COMPSTAT 2022: Start Registration
View Submission - COMPSTAT2022
A0642
Title: LEFDA: An extension of the classical LDA Authors:  Alice Giampino - University of Milano-Bicocca (Italy) [presenting]
Roberto Ascari - University of Milano-Bicocca (Italy)
Sonia Migliorati - University of Milano Bicocca (Italy)
Abstract: Latent Dirichlet Allocation (LDA) is a popular statistical tool for the analysis of text documents when the goal is detecting latent topics. A well-known limitation of the LDA is its inability to model positive correlations between topics. This is attributable to the stiffness of the Dirichlet distribution, which is the standard prior for the topic distributions. The aim is to perform a preliminary study of the extended flexible Dirichlet (EFD) as an alternative prior. The latter is a generalization of the Dirichlet distribution defined as a particular structured mixture allowing for positive correlations between its elements.

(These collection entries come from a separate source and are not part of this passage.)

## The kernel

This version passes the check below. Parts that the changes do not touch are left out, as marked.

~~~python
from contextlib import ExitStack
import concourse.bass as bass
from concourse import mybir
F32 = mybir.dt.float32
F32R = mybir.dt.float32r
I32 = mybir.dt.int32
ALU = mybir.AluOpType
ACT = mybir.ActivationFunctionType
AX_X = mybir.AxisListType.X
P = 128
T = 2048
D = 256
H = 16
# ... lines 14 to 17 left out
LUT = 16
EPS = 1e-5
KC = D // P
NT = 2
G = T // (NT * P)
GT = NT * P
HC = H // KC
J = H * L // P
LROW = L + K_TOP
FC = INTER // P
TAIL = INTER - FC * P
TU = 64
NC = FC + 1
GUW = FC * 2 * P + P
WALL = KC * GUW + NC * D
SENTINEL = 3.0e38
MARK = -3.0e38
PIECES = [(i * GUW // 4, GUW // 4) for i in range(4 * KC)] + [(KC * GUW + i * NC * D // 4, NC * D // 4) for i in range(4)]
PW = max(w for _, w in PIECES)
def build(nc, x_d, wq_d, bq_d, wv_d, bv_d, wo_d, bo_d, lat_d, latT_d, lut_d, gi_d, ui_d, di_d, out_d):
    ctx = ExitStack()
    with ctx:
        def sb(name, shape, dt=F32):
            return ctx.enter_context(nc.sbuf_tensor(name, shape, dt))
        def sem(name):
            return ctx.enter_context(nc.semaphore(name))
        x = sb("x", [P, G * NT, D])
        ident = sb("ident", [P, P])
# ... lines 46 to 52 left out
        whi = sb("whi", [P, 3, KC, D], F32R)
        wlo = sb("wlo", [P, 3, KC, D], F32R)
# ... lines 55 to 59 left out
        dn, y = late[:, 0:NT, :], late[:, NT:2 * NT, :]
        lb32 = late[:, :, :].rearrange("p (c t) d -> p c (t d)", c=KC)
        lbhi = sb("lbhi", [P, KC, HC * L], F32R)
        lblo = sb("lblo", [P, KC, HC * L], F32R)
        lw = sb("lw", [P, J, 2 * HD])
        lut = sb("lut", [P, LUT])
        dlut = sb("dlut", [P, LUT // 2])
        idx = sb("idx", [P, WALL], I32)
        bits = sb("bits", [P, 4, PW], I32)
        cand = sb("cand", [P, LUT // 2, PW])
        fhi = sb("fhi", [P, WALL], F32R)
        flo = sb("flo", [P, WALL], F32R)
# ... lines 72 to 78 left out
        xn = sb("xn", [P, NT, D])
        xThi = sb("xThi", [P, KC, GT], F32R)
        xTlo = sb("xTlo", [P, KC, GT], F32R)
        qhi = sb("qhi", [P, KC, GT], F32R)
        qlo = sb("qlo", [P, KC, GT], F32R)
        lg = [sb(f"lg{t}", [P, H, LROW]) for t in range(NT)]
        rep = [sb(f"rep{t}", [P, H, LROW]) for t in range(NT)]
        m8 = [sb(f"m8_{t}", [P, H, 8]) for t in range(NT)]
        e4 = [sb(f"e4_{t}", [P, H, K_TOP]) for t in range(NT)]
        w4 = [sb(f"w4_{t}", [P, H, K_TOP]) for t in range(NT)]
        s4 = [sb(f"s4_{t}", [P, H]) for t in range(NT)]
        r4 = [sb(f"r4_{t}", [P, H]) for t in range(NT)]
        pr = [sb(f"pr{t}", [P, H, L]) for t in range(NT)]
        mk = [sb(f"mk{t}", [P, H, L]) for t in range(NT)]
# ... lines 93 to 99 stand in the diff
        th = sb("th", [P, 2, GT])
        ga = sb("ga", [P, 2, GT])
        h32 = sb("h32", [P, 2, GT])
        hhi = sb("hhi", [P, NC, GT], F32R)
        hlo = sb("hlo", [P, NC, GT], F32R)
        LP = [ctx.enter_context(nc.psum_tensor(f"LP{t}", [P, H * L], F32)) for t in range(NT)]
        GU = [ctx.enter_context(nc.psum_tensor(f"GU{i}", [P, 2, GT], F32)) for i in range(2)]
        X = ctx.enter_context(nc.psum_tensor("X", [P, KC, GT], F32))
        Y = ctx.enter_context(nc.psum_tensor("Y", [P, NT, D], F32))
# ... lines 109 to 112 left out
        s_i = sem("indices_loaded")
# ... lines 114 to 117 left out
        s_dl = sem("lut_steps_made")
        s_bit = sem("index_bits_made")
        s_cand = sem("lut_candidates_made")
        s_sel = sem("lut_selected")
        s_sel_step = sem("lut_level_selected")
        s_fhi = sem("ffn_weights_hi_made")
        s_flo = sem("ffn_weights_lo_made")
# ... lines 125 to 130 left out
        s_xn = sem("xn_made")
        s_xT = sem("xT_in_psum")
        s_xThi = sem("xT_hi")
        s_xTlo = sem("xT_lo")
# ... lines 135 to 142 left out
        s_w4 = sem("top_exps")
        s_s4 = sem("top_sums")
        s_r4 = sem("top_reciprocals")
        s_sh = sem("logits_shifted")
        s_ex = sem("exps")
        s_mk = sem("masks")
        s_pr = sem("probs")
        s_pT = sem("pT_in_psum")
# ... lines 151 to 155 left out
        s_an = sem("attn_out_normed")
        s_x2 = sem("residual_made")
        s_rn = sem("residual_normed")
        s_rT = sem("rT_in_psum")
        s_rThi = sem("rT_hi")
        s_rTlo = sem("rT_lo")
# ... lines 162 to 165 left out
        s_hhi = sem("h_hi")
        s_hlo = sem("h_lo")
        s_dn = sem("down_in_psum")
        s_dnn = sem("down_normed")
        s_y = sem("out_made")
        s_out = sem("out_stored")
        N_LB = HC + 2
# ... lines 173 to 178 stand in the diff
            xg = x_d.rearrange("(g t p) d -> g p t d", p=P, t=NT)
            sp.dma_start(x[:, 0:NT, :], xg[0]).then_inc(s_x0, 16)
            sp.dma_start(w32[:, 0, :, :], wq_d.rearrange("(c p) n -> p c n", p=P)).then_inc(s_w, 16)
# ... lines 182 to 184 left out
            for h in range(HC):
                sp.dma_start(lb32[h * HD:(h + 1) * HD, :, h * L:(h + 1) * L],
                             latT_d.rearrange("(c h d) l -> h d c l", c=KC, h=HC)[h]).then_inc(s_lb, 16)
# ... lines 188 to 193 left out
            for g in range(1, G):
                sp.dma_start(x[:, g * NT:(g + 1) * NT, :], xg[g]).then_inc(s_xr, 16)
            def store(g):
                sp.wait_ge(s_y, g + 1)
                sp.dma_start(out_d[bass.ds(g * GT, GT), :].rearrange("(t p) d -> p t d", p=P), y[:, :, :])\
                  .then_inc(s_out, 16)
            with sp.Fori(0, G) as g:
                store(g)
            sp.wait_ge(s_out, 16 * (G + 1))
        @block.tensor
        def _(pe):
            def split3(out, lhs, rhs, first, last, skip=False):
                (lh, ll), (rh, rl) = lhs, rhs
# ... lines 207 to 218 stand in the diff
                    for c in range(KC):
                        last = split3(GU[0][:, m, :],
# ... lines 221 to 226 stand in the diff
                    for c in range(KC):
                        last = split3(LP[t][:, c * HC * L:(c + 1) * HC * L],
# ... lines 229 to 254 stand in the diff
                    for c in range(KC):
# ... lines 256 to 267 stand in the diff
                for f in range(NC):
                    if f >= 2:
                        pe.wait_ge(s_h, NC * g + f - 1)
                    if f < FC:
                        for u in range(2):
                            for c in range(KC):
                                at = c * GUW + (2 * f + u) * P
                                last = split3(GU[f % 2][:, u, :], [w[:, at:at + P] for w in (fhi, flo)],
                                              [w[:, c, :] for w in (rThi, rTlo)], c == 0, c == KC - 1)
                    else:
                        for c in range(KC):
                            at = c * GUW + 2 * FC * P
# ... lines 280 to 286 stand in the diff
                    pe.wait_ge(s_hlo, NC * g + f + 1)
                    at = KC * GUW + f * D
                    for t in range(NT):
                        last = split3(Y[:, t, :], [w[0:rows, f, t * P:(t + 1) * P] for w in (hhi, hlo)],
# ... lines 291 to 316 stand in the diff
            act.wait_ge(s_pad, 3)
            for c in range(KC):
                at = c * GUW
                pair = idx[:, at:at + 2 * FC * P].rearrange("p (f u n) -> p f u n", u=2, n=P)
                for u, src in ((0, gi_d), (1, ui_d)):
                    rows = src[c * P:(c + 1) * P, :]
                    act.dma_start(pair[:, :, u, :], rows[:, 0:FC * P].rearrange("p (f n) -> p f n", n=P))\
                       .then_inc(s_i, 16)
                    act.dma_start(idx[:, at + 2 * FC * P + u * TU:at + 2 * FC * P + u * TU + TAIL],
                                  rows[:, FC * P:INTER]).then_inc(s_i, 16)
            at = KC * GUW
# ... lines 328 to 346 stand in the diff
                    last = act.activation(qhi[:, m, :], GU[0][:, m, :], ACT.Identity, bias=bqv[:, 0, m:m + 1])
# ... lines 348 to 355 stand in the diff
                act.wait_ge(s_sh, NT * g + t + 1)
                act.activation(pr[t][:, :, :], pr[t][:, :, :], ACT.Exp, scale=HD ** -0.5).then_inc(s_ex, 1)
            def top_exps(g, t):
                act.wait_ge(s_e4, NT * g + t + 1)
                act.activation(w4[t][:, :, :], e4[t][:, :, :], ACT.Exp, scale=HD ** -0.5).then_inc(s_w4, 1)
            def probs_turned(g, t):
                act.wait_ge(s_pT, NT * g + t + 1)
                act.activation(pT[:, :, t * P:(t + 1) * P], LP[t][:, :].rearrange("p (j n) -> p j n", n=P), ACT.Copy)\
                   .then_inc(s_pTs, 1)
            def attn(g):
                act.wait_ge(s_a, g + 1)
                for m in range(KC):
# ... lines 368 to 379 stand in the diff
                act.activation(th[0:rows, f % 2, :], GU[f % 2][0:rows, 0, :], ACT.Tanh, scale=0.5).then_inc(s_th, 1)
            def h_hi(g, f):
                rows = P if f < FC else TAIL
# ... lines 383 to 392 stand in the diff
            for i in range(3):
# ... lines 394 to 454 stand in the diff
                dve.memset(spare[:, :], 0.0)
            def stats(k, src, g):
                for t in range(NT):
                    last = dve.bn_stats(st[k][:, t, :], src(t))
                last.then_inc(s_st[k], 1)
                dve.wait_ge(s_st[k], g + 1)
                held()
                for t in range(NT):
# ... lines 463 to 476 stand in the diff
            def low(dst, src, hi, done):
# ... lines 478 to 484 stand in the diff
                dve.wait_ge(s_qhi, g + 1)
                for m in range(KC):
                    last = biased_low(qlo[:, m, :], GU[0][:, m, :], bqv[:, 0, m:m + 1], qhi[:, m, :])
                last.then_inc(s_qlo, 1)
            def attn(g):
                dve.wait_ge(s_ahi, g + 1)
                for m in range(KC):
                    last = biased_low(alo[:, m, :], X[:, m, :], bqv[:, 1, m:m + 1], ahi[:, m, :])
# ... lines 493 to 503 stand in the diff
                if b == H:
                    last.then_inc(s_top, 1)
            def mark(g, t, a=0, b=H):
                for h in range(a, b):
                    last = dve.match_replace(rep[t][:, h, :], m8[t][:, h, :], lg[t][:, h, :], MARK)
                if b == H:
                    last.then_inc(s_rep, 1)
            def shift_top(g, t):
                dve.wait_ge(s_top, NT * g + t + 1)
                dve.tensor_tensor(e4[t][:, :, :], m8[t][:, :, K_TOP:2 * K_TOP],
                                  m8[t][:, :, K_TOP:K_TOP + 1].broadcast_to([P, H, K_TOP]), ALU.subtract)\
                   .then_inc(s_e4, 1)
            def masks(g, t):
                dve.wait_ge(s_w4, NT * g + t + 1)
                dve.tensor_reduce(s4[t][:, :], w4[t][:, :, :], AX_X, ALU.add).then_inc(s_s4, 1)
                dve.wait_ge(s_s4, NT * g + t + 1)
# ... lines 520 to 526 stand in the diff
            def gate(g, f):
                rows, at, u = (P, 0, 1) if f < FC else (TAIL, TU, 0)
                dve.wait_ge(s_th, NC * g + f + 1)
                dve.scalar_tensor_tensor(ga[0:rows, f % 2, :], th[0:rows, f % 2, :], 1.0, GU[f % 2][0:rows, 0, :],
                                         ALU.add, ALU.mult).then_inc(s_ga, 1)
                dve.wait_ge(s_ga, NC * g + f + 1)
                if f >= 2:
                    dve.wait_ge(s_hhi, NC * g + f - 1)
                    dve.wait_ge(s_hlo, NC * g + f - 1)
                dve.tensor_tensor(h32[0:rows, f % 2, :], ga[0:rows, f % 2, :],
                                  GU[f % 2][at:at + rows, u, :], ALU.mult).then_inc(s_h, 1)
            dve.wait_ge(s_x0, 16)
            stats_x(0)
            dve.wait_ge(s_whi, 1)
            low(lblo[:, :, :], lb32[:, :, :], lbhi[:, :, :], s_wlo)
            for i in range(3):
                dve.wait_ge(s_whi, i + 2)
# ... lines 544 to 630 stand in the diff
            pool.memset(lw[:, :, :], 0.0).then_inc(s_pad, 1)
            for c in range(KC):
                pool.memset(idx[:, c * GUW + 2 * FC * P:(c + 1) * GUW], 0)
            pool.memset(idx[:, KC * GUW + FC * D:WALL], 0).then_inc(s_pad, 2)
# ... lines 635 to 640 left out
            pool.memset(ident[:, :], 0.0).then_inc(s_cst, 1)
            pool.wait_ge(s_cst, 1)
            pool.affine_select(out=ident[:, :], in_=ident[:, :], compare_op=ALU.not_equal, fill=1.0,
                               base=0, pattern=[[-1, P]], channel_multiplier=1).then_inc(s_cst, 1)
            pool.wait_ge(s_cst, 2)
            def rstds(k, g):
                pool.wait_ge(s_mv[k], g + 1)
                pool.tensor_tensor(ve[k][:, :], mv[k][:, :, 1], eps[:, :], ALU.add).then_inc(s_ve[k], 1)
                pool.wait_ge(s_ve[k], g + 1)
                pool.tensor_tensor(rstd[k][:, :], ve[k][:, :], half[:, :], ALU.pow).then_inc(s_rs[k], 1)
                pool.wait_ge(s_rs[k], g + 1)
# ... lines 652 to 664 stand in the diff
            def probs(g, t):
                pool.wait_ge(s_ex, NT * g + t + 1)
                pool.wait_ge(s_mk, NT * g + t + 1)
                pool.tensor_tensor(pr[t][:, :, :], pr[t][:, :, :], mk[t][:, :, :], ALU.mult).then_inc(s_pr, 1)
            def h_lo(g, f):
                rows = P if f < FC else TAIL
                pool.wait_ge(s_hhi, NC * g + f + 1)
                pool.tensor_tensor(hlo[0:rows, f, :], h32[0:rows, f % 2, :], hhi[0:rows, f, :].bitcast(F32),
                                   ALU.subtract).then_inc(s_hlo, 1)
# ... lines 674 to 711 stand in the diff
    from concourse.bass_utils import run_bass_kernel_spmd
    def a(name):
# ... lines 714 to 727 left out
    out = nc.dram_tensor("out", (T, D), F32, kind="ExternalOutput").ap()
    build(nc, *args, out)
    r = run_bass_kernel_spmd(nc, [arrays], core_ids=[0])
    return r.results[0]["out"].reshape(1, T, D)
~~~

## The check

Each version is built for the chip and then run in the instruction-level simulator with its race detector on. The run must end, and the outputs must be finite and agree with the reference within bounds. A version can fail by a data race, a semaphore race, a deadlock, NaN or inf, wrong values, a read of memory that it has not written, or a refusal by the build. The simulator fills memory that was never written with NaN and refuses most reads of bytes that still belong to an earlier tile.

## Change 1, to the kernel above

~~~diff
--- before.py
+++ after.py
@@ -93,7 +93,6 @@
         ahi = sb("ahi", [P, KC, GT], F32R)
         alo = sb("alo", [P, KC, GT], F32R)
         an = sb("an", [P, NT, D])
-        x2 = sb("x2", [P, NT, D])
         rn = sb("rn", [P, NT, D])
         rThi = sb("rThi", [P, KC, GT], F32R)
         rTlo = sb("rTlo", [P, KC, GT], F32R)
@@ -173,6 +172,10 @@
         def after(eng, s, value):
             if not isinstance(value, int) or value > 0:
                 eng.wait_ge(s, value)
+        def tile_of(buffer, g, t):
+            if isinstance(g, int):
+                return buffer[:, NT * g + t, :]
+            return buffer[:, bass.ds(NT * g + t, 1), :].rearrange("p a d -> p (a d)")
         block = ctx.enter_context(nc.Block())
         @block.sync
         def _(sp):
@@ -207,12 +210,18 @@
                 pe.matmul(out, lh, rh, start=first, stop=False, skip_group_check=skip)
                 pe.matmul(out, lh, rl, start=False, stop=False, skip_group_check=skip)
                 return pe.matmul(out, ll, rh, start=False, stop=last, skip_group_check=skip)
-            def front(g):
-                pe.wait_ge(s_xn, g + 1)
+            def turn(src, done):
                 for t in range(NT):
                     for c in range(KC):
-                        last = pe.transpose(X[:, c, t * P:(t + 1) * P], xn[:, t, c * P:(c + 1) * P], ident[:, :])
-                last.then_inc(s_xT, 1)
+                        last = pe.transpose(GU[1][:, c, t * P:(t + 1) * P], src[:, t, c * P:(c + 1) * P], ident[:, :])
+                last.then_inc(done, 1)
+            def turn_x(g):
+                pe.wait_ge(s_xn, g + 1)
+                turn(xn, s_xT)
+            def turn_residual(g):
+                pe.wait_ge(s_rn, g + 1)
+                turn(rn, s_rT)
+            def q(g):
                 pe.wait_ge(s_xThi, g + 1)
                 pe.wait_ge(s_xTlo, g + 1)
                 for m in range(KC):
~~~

The EFD distribution retains many good theoretical properties of the Dirichlet one, such as identifiability and also explicit expressions of joint moments and closure under many relevant operations on the simplex. Furthermore, the introduction of additional parameters establishes more flexibility, while still maintaining the interpretability of the model, as well as conjugacy with respect to the multinomial model. The generalization of the LDA based on the EFD distribution is illustrated via an application to real data using Markov Chain Monte Carlo (MCMC) methods.